Multiscale failure modelling of quasi-brittle materials
Vinh Phu Nguyen
The conventional multiscale homogenization theory, which has mainly been applied to determine constitutive laws for bulk materials, suffers from two drawbacks when applied to softening materials. Firstly, the coarse scale response is sensitive to the finite element mesh used to discretize the coarse scale domain. Secondly, increasing the size of the fine scale model does not lead to a converged homogenized response. In other words, a Representative Volume Element (RVE) does not exist for softening materials in the classical sense of homogenization.
This work aims at devising a computational homogenization (CH) method, which is objective with respect to the (finite element) discretizations of the coarse scale/fine scale models and to the fine scale model size (size of a material sample upon which a fine scale model is applied). The method is applied to softening quasi-brittle materials. These materials have a random heterogeneous microstructure that undergoes localized damage such as concrete.
The concept of an RVE for quasi-brittle softening materials has been revisited in this work in which we developed a new averaging technique coined the failure zone averaging scheme. The basic idea of the scheme is to do the averaging over a propagating damaged zone, rather than over the entire fine scale domain. By doing so, we have been able to obtain homogenized initially rigid cohesive laws which are independent of fine scale model size (when this size is larger than a minimum value in order for the fine scale model to be independent of the microstructural randomness) which allows us to state that an RVE exists for softening materials when averaging towards a coarse scale cohesive law.

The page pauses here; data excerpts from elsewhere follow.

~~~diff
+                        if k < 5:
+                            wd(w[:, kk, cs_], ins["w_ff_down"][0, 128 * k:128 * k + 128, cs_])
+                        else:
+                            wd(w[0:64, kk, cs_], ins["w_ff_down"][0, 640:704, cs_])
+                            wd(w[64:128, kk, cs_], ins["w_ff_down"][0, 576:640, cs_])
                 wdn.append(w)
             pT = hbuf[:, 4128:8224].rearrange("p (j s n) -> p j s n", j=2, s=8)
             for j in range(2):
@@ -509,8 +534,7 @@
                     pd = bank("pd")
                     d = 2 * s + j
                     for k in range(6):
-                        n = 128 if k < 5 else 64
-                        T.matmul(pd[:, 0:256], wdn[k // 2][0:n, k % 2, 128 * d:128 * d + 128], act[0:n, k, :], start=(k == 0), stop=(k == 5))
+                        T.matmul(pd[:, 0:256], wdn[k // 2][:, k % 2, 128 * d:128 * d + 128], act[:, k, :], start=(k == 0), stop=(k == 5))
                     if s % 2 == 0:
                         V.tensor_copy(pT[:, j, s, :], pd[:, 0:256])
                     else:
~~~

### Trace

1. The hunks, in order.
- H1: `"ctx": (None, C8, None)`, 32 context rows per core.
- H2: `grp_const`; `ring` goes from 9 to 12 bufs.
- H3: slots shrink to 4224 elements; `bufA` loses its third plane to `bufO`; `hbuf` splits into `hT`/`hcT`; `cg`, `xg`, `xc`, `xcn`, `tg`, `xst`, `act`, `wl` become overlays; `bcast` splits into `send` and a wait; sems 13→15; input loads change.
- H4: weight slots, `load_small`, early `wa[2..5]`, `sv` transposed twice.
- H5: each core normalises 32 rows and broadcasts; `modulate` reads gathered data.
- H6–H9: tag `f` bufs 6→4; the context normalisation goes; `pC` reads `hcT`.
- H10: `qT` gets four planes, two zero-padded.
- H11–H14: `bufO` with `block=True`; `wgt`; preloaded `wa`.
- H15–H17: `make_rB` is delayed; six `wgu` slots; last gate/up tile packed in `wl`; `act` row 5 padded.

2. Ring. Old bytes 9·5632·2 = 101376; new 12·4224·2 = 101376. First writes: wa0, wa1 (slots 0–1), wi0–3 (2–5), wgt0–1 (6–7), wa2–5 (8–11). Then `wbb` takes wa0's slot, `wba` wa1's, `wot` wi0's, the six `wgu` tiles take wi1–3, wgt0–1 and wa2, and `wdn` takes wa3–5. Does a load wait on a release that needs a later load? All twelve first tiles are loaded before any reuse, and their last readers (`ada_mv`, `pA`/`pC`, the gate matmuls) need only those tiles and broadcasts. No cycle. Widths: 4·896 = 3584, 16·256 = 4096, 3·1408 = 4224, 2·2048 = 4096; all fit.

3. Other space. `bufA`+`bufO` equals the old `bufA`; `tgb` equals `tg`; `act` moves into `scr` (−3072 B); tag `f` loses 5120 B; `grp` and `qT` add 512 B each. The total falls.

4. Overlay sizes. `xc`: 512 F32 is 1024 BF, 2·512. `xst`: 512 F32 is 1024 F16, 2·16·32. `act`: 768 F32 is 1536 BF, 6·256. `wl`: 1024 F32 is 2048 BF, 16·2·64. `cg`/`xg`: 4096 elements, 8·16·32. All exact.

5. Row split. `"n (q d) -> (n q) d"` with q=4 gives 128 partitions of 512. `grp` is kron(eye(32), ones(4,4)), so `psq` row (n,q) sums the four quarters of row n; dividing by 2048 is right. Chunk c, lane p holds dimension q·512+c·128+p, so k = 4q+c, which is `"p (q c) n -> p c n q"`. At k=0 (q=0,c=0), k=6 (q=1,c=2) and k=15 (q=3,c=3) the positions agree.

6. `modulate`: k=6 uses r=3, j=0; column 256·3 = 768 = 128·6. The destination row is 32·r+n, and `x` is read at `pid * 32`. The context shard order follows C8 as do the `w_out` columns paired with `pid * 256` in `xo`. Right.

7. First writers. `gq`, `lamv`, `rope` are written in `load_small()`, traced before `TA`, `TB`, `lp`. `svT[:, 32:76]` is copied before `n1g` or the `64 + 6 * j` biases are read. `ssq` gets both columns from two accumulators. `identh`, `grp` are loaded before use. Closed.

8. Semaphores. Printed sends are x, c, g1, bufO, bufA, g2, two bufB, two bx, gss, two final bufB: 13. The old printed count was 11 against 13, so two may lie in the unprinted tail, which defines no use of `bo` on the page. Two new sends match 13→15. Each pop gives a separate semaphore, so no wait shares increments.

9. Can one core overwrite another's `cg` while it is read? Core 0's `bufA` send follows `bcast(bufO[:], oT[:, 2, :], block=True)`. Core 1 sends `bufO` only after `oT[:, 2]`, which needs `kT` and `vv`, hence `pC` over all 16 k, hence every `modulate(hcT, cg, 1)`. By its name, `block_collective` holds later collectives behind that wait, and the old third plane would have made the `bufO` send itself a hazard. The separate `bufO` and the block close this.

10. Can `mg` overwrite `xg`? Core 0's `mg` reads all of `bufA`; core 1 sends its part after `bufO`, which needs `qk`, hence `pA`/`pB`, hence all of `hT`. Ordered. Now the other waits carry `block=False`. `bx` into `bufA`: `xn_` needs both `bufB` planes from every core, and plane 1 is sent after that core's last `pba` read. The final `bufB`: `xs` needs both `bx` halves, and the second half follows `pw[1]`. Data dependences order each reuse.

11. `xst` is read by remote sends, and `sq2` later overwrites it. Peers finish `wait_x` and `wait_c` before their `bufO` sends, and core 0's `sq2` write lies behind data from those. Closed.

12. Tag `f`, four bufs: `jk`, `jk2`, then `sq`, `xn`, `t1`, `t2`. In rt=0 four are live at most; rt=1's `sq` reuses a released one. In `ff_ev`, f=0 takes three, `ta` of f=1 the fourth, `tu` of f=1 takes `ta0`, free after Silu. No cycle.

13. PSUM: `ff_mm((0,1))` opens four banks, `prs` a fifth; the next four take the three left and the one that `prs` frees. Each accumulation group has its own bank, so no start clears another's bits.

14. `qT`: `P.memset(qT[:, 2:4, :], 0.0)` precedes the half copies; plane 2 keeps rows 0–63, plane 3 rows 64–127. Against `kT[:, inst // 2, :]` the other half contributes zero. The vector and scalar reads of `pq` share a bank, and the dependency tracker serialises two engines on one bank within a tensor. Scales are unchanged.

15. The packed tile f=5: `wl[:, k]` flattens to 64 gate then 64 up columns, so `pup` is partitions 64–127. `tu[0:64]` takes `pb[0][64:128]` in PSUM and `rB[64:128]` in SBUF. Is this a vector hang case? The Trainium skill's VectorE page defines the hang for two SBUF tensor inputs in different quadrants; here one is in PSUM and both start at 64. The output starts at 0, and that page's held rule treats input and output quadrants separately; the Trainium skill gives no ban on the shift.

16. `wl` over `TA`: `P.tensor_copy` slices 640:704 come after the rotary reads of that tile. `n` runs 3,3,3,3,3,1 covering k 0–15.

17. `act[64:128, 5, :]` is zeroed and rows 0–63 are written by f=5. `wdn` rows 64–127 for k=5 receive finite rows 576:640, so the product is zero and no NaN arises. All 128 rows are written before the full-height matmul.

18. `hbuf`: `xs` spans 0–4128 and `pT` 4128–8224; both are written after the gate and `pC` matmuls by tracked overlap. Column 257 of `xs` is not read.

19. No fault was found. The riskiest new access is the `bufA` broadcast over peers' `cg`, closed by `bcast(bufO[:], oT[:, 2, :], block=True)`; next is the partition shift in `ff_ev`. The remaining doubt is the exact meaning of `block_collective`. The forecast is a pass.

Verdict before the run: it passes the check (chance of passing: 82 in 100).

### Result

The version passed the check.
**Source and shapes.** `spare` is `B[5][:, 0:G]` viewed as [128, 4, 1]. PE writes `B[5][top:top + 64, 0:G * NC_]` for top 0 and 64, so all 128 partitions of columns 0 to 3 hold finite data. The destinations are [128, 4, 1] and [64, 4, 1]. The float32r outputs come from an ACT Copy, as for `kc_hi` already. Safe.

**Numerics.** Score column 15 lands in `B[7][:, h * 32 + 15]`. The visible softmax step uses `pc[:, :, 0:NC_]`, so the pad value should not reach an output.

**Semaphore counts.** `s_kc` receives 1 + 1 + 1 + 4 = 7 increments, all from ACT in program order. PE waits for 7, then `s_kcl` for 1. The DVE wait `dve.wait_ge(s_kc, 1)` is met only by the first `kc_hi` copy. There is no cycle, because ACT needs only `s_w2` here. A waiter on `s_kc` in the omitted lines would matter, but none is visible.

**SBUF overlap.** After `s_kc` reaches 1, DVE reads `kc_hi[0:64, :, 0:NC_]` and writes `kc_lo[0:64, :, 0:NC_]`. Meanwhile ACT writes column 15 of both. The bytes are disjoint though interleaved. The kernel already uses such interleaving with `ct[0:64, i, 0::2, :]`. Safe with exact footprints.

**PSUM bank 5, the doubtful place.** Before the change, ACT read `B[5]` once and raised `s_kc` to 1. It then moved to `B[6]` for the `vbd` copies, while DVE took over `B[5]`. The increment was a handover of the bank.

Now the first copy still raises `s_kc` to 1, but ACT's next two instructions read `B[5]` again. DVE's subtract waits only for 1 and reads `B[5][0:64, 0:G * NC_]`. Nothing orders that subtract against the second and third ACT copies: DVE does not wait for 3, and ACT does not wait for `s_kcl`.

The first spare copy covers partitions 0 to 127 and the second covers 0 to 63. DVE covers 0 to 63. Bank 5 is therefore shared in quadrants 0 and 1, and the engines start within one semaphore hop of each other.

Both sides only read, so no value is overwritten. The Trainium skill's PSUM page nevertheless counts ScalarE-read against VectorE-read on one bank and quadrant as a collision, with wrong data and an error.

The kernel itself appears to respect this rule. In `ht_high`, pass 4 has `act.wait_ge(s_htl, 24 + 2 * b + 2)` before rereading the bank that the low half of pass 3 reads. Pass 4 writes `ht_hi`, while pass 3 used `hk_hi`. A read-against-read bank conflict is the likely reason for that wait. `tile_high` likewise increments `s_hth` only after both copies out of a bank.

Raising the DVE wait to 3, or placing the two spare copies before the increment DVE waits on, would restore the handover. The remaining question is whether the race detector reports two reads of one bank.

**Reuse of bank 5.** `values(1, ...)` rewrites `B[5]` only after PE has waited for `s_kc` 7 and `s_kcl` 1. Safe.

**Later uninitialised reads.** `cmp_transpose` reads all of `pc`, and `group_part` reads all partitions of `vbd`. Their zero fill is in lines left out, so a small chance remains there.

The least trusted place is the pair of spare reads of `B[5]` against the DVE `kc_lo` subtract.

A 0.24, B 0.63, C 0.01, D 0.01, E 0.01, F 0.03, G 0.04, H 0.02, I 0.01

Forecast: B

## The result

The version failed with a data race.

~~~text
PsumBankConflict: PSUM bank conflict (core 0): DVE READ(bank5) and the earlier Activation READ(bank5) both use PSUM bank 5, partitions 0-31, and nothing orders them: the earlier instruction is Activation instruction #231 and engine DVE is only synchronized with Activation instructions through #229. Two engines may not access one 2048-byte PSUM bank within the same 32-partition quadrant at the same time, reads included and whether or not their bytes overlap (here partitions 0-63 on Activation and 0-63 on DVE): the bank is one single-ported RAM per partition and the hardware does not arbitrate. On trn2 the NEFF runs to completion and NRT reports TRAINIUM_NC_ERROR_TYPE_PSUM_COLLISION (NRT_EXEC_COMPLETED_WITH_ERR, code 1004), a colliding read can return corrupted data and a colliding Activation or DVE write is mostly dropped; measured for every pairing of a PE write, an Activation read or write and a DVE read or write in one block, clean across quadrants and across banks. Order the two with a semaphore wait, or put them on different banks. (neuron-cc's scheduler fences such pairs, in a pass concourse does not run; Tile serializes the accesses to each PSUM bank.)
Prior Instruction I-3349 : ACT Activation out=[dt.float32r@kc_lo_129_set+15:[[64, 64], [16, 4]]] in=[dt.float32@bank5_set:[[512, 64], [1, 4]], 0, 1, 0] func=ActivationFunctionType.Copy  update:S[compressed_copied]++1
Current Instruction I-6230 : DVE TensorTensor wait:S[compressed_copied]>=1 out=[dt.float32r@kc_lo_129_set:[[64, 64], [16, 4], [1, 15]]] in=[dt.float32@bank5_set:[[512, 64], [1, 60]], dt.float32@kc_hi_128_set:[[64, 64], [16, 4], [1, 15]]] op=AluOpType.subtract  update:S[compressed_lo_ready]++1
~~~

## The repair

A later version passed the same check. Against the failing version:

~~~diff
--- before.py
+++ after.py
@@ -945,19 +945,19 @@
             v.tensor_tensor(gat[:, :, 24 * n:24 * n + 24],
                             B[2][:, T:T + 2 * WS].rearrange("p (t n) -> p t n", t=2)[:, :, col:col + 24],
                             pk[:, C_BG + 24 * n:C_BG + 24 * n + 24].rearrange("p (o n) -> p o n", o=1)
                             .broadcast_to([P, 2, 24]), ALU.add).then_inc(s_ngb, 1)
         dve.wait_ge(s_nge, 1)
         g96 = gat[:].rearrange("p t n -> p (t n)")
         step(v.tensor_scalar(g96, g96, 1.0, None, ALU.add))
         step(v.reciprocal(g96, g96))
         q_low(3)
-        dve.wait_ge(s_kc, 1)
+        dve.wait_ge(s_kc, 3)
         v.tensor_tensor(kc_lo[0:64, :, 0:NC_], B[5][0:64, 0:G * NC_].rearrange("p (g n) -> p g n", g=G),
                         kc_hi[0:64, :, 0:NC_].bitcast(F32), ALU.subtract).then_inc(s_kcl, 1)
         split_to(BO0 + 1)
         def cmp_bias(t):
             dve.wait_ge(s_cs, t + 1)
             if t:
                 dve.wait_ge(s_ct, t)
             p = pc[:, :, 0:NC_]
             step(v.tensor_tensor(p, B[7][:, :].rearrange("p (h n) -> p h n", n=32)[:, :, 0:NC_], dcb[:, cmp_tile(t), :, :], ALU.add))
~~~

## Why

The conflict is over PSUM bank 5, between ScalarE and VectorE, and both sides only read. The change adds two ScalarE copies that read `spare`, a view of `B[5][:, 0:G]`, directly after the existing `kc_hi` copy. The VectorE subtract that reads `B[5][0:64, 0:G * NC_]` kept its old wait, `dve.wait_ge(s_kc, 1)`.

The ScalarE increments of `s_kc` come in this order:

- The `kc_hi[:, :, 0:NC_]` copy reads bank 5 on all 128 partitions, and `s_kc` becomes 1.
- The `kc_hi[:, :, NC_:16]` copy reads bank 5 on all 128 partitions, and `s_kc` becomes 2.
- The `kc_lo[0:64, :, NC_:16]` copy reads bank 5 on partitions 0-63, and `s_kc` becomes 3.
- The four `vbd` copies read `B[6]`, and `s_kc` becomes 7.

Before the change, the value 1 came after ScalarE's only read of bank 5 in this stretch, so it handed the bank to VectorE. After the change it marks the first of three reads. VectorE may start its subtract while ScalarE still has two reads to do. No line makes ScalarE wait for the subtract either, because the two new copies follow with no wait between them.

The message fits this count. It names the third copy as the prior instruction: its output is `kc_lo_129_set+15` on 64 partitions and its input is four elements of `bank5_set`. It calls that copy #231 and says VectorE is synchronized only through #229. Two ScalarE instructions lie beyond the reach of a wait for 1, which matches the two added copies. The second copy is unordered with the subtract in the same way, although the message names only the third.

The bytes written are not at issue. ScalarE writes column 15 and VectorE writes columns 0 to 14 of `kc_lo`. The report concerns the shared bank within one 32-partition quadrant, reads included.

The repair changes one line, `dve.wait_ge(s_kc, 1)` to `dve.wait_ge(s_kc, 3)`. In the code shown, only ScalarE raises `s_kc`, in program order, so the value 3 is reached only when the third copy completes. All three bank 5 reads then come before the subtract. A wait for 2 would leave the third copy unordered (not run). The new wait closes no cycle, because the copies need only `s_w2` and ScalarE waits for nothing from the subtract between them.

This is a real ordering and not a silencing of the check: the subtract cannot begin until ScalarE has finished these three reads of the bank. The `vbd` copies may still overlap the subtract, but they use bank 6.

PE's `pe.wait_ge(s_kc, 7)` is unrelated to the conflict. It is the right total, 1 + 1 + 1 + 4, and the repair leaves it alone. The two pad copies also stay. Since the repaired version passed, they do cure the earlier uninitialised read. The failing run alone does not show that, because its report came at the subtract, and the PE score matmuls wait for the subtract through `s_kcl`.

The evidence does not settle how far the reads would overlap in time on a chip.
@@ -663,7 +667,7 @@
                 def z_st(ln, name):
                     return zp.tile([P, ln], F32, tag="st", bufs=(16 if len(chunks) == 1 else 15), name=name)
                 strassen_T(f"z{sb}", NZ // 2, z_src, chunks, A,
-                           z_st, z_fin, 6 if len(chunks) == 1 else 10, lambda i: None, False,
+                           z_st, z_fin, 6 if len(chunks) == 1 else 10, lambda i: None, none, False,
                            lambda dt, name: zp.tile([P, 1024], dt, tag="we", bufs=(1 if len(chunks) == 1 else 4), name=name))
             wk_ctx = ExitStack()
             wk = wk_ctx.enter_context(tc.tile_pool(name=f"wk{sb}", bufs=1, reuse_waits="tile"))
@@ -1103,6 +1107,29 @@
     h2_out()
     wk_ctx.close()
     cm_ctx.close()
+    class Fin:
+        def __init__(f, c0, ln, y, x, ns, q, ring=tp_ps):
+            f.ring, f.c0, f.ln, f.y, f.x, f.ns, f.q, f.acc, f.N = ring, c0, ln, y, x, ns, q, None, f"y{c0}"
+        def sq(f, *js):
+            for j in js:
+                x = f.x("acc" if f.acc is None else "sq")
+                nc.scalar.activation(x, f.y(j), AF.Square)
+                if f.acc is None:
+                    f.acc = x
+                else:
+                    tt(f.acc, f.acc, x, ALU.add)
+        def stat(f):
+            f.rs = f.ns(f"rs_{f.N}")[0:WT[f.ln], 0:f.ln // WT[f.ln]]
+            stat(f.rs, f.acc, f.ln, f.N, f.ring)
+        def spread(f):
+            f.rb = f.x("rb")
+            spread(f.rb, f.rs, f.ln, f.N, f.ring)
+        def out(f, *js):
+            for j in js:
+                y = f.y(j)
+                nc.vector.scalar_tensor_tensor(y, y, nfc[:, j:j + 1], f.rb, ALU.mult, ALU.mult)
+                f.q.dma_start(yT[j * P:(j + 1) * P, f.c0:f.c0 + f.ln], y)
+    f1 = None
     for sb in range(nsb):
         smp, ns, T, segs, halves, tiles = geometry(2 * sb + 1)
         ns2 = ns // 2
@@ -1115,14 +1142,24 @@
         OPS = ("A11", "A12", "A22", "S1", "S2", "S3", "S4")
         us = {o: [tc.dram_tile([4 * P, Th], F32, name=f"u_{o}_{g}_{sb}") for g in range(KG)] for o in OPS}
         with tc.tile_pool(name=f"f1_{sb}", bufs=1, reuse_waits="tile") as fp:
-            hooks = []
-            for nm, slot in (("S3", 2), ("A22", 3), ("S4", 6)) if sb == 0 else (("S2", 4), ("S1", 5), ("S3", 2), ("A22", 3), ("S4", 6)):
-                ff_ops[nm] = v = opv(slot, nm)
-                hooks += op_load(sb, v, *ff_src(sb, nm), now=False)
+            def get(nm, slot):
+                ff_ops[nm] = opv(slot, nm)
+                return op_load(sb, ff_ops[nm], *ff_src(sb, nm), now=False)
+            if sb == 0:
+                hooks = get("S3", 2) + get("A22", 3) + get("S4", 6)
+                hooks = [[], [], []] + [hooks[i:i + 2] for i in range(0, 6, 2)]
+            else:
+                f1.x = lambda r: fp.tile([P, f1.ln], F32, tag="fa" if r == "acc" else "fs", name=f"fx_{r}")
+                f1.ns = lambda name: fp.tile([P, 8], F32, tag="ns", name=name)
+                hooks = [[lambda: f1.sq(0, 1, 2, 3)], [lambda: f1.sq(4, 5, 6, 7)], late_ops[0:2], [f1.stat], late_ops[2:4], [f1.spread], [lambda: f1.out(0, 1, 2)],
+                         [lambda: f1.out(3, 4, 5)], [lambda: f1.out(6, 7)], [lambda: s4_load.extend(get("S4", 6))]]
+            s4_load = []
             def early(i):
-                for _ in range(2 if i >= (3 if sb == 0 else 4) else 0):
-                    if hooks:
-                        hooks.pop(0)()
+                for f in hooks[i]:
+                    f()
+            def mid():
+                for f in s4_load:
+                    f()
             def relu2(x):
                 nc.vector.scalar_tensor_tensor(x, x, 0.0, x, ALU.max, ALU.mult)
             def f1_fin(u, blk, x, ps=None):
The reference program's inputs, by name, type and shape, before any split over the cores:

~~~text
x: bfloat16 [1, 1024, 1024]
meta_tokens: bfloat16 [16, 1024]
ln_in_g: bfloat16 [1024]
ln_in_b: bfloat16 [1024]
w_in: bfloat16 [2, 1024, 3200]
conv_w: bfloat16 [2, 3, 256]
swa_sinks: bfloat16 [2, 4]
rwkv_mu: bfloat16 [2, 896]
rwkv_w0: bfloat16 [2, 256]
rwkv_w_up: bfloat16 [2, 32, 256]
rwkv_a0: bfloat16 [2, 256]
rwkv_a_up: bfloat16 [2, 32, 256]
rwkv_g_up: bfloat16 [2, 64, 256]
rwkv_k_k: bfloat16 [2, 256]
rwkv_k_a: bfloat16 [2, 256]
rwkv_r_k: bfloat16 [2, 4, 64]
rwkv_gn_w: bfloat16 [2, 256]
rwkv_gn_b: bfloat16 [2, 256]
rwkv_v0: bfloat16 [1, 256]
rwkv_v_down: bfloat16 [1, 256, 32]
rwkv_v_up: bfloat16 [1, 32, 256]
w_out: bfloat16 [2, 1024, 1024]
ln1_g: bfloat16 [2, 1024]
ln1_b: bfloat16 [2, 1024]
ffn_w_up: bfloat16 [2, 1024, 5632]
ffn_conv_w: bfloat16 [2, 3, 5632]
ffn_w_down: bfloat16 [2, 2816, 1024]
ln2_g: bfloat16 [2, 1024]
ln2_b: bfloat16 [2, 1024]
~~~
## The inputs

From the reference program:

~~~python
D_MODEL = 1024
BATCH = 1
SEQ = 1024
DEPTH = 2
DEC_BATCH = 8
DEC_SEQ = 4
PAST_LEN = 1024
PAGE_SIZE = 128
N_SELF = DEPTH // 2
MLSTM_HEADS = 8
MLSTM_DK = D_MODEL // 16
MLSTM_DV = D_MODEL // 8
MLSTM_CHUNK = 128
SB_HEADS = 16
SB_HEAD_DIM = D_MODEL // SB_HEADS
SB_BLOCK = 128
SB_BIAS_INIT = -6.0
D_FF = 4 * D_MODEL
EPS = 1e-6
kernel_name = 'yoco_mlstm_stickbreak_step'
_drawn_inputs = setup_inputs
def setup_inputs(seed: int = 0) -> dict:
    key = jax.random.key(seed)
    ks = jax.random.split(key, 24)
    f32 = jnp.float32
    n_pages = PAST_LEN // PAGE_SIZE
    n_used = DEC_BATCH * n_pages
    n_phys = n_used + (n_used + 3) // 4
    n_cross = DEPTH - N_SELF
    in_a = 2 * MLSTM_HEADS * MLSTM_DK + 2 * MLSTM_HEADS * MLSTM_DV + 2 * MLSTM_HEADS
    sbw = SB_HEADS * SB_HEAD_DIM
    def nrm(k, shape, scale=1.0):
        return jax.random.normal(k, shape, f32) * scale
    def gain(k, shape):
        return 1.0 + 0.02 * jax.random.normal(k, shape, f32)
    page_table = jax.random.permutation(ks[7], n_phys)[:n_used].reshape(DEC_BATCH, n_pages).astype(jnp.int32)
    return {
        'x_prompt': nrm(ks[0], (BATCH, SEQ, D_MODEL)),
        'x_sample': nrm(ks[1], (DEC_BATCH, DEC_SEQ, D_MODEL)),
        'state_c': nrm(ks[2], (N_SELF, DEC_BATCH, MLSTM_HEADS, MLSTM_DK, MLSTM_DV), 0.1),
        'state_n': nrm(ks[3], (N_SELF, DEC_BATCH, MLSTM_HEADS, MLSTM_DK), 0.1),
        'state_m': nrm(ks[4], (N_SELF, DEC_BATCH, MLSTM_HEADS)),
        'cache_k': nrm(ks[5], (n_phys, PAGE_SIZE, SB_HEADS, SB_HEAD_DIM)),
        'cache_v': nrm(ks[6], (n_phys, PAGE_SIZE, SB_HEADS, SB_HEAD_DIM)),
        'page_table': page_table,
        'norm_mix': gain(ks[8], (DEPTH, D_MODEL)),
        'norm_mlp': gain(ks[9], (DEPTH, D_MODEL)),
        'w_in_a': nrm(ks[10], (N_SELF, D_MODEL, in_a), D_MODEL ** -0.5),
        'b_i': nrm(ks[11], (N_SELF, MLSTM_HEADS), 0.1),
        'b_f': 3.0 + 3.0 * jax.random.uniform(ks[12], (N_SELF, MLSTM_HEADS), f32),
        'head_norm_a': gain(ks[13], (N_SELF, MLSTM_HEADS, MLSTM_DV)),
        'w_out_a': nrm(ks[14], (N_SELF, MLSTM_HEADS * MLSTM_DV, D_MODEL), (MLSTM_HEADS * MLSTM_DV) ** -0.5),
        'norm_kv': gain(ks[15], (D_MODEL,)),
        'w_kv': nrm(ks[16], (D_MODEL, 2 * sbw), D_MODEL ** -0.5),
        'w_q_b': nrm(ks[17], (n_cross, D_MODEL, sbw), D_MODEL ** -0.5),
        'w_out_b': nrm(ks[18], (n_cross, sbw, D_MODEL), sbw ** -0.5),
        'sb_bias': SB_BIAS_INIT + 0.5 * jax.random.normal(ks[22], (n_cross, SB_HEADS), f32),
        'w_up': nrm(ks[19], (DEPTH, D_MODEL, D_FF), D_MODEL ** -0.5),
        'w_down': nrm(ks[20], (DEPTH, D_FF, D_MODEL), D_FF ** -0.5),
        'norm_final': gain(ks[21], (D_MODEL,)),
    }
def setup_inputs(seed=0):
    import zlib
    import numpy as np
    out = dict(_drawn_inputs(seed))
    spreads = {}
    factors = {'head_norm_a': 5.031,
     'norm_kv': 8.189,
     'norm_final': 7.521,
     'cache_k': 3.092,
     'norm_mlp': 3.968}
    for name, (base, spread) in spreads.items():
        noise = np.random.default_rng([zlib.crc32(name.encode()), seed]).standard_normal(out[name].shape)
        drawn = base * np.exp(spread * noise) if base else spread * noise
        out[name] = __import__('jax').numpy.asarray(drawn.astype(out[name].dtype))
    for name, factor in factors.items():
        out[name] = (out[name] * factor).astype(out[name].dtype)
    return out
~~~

Two CH based multiscale cohesive crack frameworks are developed by which the two aforementioned drawbacks associated with conventional homogenization theories applied for softening materials are eliminated. According to the first framework, referred to as a discontinuous homogenization scheme, the coarse scale bulk material is assumed to be linear elastic with effective properties computed a-priori while the behavior of the coarse scale cohesive crack is coming from nested finite element computations performed on a fine scale model (in the spirit of FE 2 methods). The method provides an energetically equivalent means to upscale a fine scale localization band to a coarse scale cohesive crack. Due to the assumption on the elastic behaviour of the coarse scale bulk, the number of nested finite element models is limited e.g., equals the number of integration points locating on the coarse scale cracks thus reducing the computational expense. The second computational homogenization procedure that has been developed in this thesis is referred to as a continuous-discontinuous CH scheme. According to the second CH scheme, constitutive behaviour of the bulk material as well as that of the cohesive crack at the coarse scale are determined from nested fine scale finite element computations. Although computationally expensive, the continuous-discontinuous homogenization scheme is more accurate than the discontinuous CH scheme for problems in which the energy dissipated prior to fine scale localization is significant. The models are verified against direct numerical simulations (DNS) and numerical examples show that with CH models, significantly reduced computational expense has been obtained compared to DNS without compromising the accuracy.
Also presented in this thesis is a multiscale framework for modelling heterogeneous material layers. At the coarse scale, they are modelled by zero-thickness interface elements of which an initially elastic cohesive law is derived from a fine scale model. A new solution scheme to solve the coupled system of equations (the fine scale equilibrium equation and the fine/coarse scale transition equation) is presented.
A fully numerical framework to study the mechanical behavior of hardening cement pastes is developed in this dissertation. Based on this micromechanical model, a macro-meso-micro three scale model for concrete is proposed. In order to make multiscale simulations feasible, parallelization of the multiscale code is realized by solving the fine scale models in parallel.